Here, Ms. Menzies ate at the property at times; kept some of her personal property there, albeit in the garage; visited the property; used the property's address for her personal mail, bank accounts, and tax returns. While this is evidence “tending to show” regular contact with the property, there is also evidence “tending to permit a jury to reach to opposite conclusion.” Naskidashvili, 2009 WL 399793, at *3. For example, there is evidence that Ms. Menzies did not sleep at the property, and she did not list the property as her address on her driver's license.
Indeed, the factual disputes here are illustrated by the competing inferences over the driver's license. Auto-Owners argues that because Ms. Menzies listed her boyfriend's address on her driver's license, that fact is proof that she “moved out” of the property and resided with her boyfriend. ECF 42, p. 12; ECF 46, p. 6. On the other hand, Ms. Menzies offers a benign reason for the address change on her driver's license that has nothing to do with residency: she bought a car with her boyfriend, and because the insurance on the car was listed in his name and at his address, she used his address for her driver's license. ECF 45, p. 5. Ms. Menzies further argues that the change occurred prior to her staying with her boyfriend during the renovations at the property. ECF 47, p. 5. The significance of the driver's license is a credibility issue for the jury to decide. Bloxham, 2020 WL 6710427, *7 (“it is not the Court's role to weigh the evidence or adjudge credibility.”).

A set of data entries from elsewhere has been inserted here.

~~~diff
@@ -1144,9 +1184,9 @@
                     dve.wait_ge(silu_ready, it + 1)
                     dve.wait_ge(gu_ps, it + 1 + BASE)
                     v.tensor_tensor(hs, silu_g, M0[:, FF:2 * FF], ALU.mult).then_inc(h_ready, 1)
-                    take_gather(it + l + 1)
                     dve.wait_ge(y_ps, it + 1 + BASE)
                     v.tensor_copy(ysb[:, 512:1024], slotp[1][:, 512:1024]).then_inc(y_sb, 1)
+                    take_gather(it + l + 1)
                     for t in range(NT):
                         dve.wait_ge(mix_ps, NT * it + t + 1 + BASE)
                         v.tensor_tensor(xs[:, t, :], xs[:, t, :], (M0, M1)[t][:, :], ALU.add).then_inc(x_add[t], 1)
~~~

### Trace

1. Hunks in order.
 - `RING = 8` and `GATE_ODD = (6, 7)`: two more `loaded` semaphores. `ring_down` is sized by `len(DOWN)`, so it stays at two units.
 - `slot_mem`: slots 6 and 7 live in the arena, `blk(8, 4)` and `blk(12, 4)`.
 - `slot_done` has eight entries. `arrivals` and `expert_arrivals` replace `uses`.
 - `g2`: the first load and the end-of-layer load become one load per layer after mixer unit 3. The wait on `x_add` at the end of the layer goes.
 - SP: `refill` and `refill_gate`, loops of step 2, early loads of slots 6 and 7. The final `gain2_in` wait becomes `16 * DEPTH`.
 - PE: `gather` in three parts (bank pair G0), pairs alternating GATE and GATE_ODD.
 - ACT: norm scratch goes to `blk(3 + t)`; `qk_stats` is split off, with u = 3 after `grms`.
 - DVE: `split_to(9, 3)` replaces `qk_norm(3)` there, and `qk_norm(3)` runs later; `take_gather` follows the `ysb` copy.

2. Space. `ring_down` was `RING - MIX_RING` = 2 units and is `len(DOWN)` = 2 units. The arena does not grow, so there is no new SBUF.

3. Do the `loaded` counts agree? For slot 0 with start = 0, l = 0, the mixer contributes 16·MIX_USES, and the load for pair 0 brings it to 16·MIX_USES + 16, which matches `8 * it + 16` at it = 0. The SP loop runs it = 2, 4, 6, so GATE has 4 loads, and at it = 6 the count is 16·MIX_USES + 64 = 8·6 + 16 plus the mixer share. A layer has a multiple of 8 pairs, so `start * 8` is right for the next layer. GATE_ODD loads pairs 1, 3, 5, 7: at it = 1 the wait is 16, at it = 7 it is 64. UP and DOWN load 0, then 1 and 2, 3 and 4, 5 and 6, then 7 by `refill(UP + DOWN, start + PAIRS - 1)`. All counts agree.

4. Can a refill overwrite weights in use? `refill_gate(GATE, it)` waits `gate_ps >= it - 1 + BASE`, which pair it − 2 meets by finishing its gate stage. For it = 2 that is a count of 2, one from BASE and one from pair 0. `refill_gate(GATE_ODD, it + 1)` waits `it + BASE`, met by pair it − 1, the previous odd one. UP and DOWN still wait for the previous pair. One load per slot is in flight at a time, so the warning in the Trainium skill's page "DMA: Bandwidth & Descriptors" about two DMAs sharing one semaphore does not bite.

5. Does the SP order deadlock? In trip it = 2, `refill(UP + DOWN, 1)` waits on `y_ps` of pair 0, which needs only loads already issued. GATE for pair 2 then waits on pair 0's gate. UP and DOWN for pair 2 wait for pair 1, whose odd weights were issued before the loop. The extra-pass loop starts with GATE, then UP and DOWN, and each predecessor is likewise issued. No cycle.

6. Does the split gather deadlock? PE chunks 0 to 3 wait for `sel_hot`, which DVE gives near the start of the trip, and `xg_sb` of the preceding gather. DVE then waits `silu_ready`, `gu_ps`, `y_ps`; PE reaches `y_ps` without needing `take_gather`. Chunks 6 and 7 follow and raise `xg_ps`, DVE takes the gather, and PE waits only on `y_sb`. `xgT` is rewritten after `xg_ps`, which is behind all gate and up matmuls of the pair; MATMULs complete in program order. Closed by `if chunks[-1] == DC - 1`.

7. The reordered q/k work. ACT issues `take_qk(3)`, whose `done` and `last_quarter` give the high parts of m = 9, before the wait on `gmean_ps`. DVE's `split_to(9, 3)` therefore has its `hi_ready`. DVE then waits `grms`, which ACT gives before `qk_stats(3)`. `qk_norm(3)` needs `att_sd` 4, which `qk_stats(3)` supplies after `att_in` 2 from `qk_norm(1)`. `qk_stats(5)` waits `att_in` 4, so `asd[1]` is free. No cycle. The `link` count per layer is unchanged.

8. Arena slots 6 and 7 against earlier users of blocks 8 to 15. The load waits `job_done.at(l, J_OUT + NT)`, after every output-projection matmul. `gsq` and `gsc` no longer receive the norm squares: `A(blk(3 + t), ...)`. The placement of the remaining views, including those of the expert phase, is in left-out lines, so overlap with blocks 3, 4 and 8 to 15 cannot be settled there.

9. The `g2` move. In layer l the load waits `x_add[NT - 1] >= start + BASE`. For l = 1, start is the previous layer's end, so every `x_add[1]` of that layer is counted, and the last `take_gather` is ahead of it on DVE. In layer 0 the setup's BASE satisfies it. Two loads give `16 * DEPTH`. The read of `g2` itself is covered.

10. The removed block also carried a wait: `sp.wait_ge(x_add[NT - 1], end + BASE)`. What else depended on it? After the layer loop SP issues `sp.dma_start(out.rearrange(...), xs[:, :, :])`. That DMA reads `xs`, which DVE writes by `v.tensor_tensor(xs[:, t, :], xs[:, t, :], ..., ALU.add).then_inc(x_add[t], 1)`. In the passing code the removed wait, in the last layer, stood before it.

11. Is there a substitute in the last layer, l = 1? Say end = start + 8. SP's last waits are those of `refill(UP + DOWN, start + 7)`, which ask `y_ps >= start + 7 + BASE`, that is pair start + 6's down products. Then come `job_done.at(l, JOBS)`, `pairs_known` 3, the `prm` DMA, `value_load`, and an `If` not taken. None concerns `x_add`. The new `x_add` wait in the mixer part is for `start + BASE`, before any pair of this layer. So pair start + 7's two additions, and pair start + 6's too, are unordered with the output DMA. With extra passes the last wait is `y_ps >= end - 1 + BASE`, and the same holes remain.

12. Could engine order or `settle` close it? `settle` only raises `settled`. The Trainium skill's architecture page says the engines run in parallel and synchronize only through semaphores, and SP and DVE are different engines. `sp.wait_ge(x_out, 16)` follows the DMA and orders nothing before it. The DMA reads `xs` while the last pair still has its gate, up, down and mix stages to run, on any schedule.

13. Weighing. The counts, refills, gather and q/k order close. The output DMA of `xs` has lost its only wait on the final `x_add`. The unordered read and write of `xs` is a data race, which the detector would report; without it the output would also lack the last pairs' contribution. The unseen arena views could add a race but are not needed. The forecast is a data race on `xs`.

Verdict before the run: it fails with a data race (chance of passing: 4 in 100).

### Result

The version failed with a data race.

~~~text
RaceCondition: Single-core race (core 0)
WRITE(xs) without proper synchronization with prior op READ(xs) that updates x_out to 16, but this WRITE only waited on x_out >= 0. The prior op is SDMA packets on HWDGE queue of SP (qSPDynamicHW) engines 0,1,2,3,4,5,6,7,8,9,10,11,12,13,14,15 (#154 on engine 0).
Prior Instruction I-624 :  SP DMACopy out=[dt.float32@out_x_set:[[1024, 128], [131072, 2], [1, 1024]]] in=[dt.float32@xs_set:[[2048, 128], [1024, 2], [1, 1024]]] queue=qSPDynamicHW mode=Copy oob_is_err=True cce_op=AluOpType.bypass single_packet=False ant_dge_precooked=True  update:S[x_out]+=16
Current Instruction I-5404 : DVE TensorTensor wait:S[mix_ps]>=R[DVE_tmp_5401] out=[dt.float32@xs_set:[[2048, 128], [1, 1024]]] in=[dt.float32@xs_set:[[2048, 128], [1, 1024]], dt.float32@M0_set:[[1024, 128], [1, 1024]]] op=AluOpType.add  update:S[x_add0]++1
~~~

Ultimately, there are two competing factual narratives here, with a host of competing inferences, which depend on the assessment of the credibility of witnesses and the quality of the evidence.
This requires a factfinder “to resolve the parties' differing versions of the truth at trial.” In re Lemington Home for Aged, 659 F.3d at 290 (cleaned up). Thus, the Court denies both cross-motions for summary judgment.
Therefore, after careful consideration, it is hereby ORDERED that Auto-Owners Insurance Company's Motion for Summary Judgment (ECF 41) is DENIED. Ms. Menzies Cross-Motion for Summary Judgment (ECF 44) is also DENIED.